[[ EXERCISE DATA open ]]

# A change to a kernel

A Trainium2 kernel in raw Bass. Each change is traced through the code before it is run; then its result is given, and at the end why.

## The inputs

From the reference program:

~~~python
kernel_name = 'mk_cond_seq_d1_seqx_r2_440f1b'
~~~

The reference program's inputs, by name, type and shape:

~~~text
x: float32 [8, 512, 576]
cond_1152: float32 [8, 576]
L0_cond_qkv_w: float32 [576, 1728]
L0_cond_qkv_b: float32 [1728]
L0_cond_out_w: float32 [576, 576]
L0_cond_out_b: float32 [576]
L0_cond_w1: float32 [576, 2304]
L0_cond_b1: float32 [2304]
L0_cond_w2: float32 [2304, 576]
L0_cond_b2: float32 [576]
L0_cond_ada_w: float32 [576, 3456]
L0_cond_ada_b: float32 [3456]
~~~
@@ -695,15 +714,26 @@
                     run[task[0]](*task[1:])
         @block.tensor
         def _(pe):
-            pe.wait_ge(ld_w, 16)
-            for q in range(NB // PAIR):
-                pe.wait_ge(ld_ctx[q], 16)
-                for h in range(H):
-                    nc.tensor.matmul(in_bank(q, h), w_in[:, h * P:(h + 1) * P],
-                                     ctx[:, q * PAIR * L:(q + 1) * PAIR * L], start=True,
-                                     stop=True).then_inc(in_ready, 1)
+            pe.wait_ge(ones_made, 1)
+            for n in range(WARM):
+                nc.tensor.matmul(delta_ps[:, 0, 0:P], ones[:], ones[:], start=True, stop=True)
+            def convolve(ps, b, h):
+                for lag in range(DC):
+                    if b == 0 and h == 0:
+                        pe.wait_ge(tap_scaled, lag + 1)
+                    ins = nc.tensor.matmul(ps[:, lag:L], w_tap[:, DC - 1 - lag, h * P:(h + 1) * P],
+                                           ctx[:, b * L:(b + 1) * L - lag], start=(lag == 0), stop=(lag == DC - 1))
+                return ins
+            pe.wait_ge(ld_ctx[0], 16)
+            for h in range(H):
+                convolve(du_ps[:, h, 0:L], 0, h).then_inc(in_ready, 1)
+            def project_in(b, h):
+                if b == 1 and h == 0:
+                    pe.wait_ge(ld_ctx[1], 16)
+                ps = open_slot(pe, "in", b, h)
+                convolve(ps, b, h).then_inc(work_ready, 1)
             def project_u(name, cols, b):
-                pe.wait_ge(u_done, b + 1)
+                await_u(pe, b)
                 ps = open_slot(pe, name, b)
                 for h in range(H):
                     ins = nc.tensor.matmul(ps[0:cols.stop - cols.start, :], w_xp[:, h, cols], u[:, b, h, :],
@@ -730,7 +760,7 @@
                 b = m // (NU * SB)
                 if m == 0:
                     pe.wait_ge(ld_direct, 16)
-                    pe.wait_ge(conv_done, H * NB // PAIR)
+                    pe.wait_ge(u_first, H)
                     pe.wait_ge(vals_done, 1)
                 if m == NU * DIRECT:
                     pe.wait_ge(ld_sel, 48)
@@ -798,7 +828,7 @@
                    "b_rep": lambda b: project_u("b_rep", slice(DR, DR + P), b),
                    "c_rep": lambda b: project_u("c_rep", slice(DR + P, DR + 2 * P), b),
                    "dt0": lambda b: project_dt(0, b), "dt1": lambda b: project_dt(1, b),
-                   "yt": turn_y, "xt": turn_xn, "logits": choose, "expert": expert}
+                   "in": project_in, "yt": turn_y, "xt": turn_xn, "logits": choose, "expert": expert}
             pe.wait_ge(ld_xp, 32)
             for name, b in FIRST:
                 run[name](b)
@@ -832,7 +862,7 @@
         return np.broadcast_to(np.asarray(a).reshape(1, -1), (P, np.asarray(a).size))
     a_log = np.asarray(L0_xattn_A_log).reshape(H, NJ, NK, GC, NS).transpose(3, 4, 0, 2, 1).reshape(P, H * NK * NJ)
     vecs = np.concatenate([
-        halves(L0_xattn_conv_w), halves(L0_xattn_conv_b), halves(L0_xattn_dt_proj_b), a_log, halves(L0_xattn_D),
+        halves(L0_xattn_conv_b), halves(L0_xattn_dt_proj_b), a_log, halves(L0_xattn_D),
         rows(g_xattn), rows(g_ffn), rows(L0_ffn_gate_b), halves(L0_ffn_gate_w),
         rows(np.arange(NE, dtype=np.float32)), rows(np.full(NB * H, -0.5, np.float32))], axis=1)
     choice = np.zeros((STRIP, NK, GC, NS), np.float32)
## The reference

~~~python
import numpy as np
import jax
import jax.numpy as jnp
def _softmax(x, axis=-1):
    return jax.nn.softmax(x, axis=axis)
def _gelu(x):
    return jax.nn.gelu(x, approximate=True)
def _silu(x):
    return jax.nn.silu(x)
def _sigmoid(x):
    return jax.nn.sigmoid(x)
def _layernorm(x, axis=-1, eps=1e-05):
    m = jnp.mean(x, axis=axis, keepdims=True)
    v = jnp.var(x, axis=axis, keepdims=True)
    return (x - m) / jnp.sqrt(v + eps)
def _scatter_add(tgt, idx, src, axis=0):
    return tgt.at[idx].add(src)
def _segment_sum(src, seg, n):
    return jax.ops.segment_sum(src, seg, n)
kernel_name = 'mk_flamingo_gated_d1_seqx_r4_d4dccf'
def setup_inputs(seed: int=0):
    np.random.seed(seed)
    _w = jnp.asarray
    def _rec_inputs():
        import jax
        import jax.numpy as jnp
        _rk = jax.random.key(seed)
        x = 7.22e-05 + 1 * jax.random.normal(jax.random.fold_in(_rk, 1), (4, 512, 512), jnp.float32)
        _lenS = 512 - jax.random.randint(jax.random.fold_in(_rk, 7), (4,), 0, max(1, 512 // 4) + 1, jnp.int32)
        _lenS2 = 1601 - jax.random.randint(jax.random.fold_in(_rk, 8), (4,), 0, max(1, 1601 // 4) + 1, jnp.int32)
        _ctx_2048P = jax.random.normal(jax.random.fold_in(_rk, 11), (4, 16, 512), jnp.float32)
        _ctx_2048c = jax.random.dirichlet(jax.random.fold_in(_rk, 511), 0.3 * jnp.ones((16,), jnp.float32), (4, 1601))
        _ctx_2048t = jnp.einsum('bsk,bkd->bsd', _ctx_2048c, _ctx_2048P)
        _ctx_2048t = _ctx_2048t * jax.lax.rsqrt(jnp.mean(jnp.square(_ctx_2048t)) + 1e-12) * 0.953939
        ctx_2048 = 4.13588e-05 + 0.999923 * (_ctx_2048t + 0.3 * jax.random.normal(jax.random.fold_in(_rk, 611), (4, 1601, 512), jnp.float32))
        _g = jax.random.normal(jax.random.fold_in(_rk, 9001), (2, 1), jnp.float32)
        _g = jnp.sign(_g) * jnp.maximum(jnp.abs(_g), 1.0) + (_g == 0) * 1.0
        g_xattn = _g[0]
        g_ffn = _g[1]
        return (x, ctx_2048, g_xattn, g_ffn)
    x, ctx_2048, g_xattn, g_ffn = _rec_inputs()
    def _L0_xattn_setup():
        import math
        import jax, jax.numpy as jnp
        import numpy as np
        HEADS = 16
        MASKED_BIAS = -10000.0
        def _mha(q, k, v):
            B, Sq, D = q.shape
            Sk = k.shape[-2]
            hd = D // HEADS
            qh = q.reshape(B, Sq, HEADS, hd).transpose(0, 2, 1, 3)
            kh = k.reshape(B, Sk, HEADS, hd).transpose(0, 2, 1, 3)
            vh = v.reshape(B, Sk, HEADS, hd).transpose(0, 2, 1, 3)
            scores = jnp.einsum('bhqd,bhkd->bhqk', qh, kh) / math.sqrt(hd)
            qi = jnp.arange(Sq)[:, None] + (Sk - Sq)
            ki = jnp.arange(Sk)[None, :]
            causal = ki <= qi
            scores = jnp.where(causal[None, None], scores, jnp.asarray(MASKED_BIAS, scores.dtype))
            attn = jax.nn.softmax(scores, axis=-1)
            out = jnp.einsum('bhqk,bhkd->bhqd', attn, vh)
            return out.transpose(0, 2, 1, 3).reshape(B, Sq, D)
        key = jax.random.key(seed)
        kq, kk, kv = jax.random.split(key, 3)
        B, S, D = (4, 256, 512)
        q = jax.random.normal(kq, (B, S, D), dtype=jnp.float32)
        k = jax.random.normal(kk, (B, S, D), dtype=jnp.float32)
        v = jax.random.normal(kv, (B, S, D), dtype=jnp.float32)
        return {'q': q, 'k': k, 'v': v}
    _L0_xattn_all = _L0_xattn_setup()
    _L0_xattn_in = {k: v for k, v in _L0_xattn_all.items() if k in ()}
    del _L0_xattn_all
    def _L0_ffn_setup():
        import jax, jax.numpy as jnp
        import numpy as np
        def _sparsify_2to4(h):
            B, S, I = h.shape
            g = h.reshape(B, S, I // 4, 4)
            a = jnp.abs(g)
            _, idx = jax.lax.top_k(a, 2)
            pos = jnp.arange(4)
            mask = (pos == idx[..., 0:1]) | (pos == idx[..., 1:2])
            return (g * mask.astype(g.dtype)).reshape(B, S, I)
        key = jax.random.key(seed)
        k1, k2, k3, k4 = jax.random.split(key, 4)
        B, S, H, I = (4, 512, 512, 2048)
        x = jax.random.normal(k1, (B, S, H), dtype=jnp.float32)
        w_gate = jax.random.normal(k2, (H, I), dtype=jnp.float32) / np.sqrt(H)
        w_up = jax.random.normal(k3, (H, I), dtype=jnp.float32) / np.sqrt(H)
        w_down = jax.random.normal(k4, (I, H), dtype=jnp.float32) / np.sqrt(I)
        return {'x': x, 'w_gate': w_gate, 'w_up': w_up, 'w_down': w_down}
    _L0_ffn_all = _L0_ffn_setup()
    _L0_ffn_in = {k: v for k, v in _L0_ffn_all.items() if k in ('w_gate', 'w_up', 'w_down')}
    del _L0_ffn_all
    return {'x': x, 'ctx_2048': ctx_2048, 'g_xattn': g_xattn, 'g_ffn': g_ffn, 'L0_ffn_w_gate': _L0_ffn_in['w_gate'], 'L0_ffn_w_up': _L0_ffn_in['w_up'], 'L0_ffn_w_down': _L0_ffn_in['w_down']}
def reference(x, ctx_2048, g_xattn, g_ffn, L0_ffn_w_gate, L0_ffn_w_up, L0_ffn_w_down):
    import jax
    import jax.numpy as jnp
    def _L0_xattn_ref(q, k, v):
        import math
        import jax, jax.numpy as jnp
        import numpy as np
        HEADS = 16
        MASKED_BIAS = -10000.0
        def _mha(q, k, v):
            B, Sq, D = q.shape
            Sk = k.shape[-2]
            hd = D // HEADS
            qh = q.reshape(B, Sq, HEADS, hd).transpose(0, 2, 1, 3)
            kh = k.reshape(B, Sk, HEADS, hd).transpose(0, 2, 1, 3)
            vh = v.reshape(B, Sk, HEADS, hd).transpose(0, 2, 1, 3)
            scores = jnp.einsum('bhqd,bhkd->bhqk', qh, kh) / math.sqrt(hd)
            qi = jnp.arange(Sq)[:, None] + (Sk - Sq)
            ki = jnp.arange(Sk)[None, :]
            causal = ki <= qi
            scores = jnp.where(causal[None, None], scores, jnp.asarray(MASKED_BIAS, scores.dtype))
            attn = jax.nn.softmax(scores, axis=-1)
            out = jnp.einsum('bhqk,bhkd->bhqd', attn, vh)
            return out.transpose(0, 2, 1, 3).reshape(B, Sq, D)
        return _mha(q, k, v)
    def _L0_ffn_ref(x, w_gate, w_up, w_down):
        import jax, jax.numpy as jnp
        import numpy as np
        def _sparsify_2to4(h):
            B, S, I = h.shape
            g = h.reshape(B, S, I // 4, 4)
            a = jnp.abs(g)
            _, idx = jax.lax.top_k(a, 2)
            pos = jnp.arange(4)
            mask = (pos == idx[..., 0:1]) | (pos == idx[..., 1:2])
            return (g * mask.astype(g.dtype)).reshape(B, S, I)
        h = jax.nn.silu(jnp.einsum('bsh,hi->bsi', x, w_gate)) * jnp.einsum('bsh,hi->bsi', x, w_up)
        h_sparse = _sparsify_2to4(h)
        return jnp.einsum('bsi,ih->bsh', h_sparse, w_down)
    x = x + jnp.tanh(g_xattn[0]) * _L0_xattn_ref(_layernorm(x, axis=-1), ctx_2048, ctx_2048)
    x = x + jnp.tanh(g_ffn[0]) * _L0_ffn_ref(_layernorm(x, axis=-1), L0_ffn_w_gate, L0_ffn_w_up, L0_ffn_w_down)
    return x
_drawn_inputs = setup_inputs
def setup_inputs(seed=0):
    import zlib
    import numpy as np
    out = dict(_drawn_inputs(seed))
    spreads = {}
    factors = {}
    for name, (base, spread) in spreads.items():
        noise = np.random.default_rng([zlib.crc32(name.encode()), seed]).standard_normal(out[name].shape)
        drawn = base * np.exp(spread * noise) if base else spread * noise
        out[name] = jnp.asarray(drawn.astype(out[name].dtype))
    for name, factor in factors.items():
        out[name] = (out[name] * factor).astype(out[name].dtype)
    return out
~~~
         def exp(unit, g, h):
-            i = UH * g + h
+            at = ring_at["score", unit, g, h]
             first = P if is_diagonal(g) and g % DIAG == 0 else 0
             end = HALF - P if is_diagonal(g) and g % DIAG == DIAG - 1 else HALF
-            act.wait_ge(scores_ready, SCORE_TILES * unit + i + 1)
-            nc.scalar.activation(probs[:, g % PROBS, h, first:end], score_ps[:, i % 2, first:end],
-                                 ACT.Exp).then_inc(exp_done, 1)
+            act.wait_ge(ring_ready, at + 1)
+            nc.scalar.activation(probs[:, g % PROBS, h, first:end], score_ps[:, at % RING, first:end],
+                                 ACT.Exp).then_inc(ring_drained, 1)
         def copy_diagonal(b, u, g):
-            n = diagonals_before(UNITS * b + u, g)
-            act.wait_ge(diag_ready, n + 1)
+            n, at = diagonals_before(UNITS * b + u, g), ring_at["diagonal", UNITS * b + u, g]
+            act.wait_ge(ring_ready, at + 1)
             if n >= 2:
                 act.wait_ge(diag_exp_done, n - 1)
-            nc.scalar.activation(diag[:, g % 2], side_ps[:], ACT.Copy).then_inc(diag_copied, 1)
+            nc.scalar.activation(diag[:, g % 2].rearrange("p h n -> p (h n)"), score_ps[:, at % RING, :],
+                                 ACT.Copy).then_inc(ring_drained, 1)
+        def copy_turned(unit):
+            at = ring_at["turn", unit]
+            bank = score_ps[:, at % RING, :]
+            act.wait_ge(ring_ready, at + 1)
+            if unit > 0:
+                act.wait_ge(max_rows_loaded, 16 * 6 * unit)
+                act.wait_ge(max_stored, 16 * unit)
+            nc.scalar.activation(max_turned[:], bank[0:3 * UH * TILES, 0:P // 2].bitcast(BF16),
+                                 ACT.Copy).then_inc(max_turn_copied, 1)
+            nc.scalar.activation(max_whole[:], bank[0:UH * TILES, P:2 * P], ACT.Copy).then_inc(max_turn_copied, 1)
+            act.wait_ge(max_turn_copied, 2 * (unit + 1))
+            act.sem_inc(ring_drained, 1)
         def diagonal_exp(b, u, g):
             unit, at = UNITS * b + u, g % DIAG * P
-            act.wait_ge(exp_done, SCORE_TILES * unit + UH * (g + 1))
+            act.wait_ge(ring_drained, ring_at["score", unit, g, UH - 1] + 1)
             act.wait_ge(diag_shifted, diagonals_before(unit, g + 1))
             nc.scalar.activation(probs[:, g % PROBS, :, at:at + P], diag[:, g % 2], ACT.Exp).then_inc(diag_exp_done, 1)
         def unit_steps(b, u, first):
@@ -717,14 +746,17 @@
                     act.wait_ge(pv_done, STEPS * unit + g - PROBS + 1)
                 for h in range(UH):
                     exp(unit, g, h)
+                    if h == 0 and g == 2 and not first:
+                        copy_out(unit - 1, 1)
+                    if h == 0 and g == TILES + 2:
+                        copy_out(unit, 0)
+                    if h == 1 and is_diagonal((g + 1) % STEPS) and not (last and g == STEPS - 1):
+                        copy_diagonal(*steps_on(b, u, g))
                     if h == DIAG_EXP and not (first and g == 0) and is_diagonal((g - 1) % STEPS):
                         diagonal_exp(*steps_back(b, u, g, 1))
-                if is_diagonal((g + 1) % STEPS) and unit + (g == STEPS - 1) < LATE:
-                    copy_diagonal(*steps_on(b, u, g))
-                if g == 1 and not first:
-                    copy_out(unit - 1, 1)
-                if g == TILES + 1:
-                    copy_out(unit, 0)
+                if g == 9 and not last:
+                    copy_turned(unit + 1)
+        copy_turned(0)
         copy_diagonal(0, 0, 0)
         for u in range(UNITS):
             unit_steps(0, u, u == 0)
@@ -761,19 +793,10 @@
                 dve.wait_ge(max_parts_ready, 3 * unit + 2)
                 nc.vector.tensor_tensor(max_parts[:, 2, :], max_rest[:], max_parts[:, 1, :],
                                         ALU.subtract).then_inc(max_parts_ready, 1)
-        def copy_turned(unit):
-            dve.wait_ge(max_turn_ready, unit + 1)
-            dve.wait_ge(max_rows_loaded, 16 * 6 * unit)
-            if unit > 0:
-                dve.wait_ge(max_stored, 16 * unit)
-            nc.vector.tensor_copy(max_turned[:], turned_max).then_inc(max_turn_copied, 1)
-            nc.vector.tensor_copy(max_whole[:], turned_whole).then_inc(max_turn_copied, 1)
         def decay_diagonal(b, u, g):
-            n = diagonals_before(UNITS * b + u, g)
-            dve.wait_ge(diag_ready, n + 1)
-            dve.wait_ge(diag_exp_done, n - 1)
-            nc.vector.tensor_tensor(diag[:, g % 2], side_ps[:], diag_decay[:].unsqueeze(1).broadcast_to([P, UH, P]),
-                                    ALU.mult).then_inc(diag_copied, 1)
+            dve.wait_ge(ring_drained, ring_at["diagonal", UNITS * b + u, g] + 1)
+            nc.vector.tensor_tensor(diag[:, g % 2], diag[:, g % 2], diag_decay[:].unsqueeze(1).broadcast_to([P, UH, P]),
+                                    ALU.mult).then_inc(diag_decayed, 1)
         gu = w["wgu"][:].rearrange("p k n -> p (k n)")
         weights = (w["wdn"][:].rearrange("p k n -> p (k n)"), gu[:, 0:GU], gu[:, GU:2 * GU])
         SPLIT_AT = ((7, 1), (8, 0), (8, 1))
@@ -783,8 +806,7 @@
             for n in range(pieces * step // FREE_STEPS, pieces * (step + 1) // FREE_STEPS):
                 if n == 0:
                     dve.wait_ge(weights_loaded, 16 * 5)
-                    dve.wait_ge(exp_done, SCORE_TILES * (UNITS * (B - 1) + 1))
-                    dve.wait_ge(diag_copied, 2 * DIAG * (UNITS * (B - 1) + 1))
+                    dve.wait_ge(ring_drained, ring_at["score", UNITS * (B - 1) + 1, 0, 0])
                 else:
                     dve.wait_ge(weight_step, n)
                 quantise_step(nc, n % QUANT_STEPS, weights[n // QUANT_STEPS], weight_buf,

[[ EXERCISE DATA closed ]]

> [ABOUT THIS EXERCISE]
Pull every line containing the word "else" out of the listing.

> [EXERCISE SOLUTION]
        drawn = base * np.exp(spread * noise) if base else spread * noise
             first = P if is_diagonal(g) and g % DIAG == 0 else 0
             end = HALF - P if is_diagonal(g) and g % DIAG == DIAG - 1 else HALF
                 else:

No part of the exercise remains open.